YOUR OBJECTIVE:
Exact copies of all the entries below are expected in the answer.
── THE INPUT
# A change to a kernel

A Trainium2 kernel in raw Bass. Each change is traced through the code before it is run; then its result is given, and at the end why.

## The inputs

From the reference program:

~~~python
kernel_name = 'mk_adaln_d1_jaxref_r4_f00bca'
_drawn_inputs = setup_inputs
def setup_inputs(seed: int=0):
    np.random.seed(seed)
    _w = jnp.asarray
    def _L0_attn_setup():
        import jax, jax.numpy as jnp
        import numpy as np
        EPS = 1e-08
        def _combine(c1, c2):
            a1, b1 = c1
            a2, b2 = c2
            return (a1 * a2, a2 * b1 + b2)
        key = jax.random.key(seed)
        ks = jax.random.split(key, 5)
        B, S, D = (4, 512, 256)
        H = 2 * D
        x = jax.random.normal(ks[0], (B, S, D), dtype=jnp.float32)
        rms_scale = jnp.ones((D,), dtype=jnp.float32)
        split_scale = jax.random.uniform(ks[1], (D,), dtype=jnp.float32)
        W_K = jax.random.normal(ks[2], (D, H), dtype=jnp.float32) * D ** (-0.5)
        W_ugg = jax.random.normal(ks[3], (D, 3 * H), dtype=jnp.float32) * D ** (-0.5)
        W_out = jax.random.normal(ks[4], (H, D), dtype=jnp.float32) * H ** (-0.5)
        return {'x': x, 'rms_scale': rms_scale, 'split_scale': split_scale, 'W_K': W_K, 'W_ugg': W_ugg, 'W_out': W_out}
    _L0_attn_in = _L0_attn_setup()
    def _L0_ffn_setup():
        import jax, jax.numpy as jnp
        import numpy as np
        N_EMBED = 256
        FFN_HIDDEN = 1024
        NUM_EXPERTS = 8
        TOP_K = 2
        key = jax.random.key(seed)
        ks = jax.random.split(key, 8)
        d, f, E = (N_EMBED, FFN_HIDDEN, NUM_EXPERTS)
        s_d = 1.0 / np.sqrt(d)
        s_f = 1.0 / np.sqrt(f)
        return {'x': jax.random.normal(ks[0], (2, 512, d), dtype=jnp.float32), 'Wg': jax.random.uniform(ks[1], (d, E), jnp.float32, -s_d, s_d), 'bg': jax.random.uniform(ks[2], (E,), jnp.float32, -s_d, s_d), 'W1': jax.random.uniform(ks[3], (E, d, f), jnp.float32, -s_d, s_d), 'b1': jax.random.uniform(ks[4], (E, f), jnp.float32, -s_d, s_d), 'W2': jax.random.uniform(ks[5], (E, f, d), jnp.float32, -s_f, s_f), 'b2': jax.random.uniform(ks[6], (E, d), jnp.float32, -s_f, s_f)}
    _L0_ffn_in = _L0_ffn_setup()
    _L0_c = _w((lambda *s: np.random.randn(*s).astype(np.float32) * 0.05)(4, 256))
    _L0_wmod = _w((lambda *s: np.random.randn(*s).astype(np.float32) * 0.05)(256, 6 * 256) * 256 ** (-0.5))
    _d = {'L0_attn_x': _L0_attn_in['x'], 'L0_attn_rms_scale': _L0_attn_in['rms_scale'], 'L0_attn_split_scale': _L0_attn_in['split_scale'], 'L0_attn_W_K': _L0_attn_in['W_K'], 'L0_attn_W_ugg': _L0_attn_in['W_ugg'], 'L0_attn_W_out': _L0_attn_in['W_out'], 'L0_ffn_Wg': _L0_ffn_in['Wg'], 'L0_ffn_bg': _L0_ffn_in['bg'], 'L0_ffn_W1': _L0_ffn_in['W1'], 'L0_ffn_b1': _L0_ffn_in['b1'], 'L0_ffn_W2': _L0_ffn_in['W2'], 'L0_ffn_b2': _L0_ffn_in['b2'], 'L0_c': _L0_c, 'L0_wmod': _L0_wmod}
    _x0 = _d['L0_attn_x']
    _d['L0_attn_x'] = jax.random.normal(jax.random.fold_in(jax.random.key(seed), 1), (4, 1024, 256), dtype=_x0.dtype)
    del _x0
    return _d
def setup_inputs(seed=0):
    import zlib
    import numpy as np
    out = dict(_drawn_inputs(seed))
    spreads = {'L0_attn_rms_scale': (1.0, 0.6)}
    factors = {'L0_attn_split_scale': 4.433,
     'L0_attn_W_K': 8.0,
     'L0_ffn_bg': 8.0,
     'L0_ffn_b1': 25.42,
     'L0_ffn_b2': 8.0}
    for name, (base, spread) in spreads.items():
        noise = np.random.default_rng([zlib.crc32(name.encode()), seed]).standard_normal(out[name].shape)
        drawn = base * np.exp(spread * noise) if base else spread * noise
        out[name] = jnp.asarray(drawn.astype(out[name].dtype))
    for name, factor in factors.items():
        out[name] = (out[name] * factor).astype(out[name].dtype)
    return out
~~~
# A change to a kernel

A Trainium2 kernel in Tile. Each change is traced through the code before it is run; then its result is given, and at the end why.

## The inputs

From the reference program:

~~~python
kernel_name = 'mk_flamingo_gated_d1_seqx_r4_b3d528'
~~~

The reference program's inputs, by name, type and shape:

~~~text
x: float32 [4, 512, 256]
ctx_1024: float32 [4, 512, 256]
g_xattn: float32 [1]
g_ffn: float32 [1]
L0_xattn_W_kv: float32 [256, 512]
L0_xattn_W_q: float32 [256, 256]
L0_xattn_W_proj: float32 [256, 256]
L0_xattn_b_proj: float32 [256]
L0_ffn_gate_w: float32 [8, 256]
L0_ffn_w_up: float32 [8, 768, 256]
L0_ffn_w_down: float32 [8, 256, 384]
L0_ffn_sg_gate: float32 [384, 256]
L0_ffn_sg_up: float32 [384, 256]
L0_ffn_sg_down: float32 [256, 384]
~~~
────
RESULT BELOW:
# A change to a kernel

A Trainium2 kernel in raw Bass. Each change is traced through the code before it is run; then its result is given, and at the end why.

## The inputs

From the reference program:

~~~python
kernel_name = 'mk_adaln_d1_jaxref_r4_f00bca'
_drawn_inputs = setup_inputs
def setup_inputs(seed: int=0):
    np.random.seed(seed)
    _w = jnp.asarray
    def _L0_attn_setup():
        import jax, jax.numpy as jnp
        import numpy as np
        EPS = 1e-08
        def _combine(c1, c2):
            a1, b1 = c1
            a2, b2 = c2
            return (a1 * a2, a2 * b1 + b2)
        key = jax.random.key(seed)
        ks = jax.random.split(key, 5)
        B, S, D = (4, 512, 256)
        H = 2 * D
        x = jax.random.normal(ks[0], (B, S, D), dtype=jnp.float32)
        rms_scale = jnp.ones((D,), dtype=jnp.float32)
        split_scale = jax.random.uniform(ks[1], (D,), dtype=jnp.float32)
        W_K = jax.random.normal(ks[2], (D, H), dtype=jnp.float32) * D ** (-0.5)
        W_ugg = jax.random.normal(ks[3], (D, 3 * H), dtype=jnp.float32) * D ** (-0.5)
        W_out = jax.random.normal(ks[4], (H, D), dtype=jnp.float32) * H ** (-0.5)
        return {'x': x, 'rms_scale': rms_scale, 'split_scale': split_scale, 'W_K': W_K, 'W_ugg': W_ugg, 'W_out': W_out}
    _L0_attn_in = _L0_attn_setup()
    def _L0_ffn_setup():
        import jax, jax.numpy as jnp
        import numpy as np
        N_EMBED = 256
        FFN_HIDDEN = 1024
        NUM_EXPERTS = 8
        TOP_K = 2
        key = jax.random.key(seed)
        ks = jax.random.split(key, 8)
        d, f, E = (N_EMBED, FFN_HIDDEN, NUM_EXPERTS)
        s_d = 1.0 / np.sqrt(d)
        s_f = 1.0 / np.sqrt(f)
        return {'x': jax.random.normal(ks[0], (2, 512, d), dtype=jnp.float32), 'Wg': jax.random.uniform(ks[1], (d, E), jnp.float32, -s_d, s_d), 'bg': jax.random.uniform(ks[2], (E,), jnp.float32, -s_d, s_d), 'W1': jax.random.uniform(ks[3], (E, d, f), jnp.float32, -s_d, s_d), 'b1': jax.random.uniform(ks[4], (E, f), jnp.float32, -s_d, s_d), 'W2': jax.random.uniform(ks[5], (E, f, d), jnp.float32, -s_f, s_f), 'b2': jax.random.uniform(ks[6], (E, d), jnp.float32, -s_f, s_f)}
    _L0_ffn_in = _L0_ffn_setup()
    _L0_c = _w((lambda *s: np.random.randn(*s).astype(np.float32) * 0.05)(4, 256))
    _L0_wmod = _w((lambda *s: np.random.randn(*s).astype(np.float32) * 0.05)(256, 6 * 256) * 256 ** (-0.5))
    _d = {'L0_attn_x': _L0_attn_in['x'], 'L0_attn_rms_scale': _L0_attn_in['rms_scale'], 'L0_attn_split_scale': _L0_attn_in['split_scale'], 'L0_attn_W_K': _L0_attn_in['W_K'], 'L0_attn_W_ugg': _L0_attn_in['W_ugg'], 'L0_attn_W_out': _L0_attn_in['W_out'], 'L0_ffn_Wg': _L0_ffn_in['Wg'], 'L0_ffn_bg': _L0_ffn_in['bg'], 'L0_ffn_W1': _L0_ffn_in['W1'], 'L0_ffn_b1': _L0_ffn_in['b1'], 'L0_ffn_W2': _L0_ffn_in['W2'], 'L0_ffn_b2': _L0_ffn_in['b2'], 'L0_c': _L0_c, 'L0_wmod': _L0_wmod}
    _x0 = _d['L0_attn_x']
    _d['L0_attn_x'] = jax.random.normal(jax.random.fold_in(jax.random.key(seed), 1), (4, 1024, 256), dtype=_x0.dtype)
    del _x0
    return _d
def setup_inputs(seed=0):
    import zlib
    import numpy as np
    out = dict(_drawn_inputs(seed))
    spreads = {'L0_attn_rms_scale': (1.0, 0.6)}
    factors = {'L0_attn_split_scale': 4.433,
     'L0_attn_W_K': 8.0,
     'L0_ffn_bg': 8.0,
     'L0_ffn_b1': 25.42,
     'L0_ffn_b2': 8.0}
    for name, (base, spread) in spreads.items():
        noise = np.random.default_rng([zlib.crc32(name.encode()), seed]).standard_normal(out[name].shape)
        drawn = base * np.exp(spread * noise) if base else spread * noise
        out[name] = jnp.asarray(drawn.astype(out[name].dtype))
    for name, factor in factors.items():
        out[name] = (out[name] * factor).astype(out[name].dtype)
    return out
~~~
# A change to a kernel

A Trainium2 kernel in Tile. Each change is traced through the code before it is run; then its result is given, and at the end why.

## The inputs

From the reference program:

~~~python
kernel_name = 'mk_flamingo_gated_d1_seqx_r4_b3d528'
~~~

The reference program's inputs, by name, type and shape:

~~~text
x: float32 [4, 512, 256]
ctx_1024: float32 [4, 512, 256]
g_xattn: float32 [1]
g_ffn: float32 [1]
L0_xattn_W_kv: float32 [256, 512]
L0_xattn_W_q: float32 [256, 256]
L0_xattn_W_proj: float32 [256, 256]
L0_xattn_b_proj: float32 [256]
L0_ffn_gate_w: float32 [8, 256]
L0_ffn_w_up: float32 [8, 768, 256]
L0_ffn_w_down: float32 [8, 256, 384]
L0_ffn_sg_gate: float32 [384, 256]
L0_ffn_sg_up: float32 [384, 256]
L0_ffn_sg_down: float32 [256, 384]
~~~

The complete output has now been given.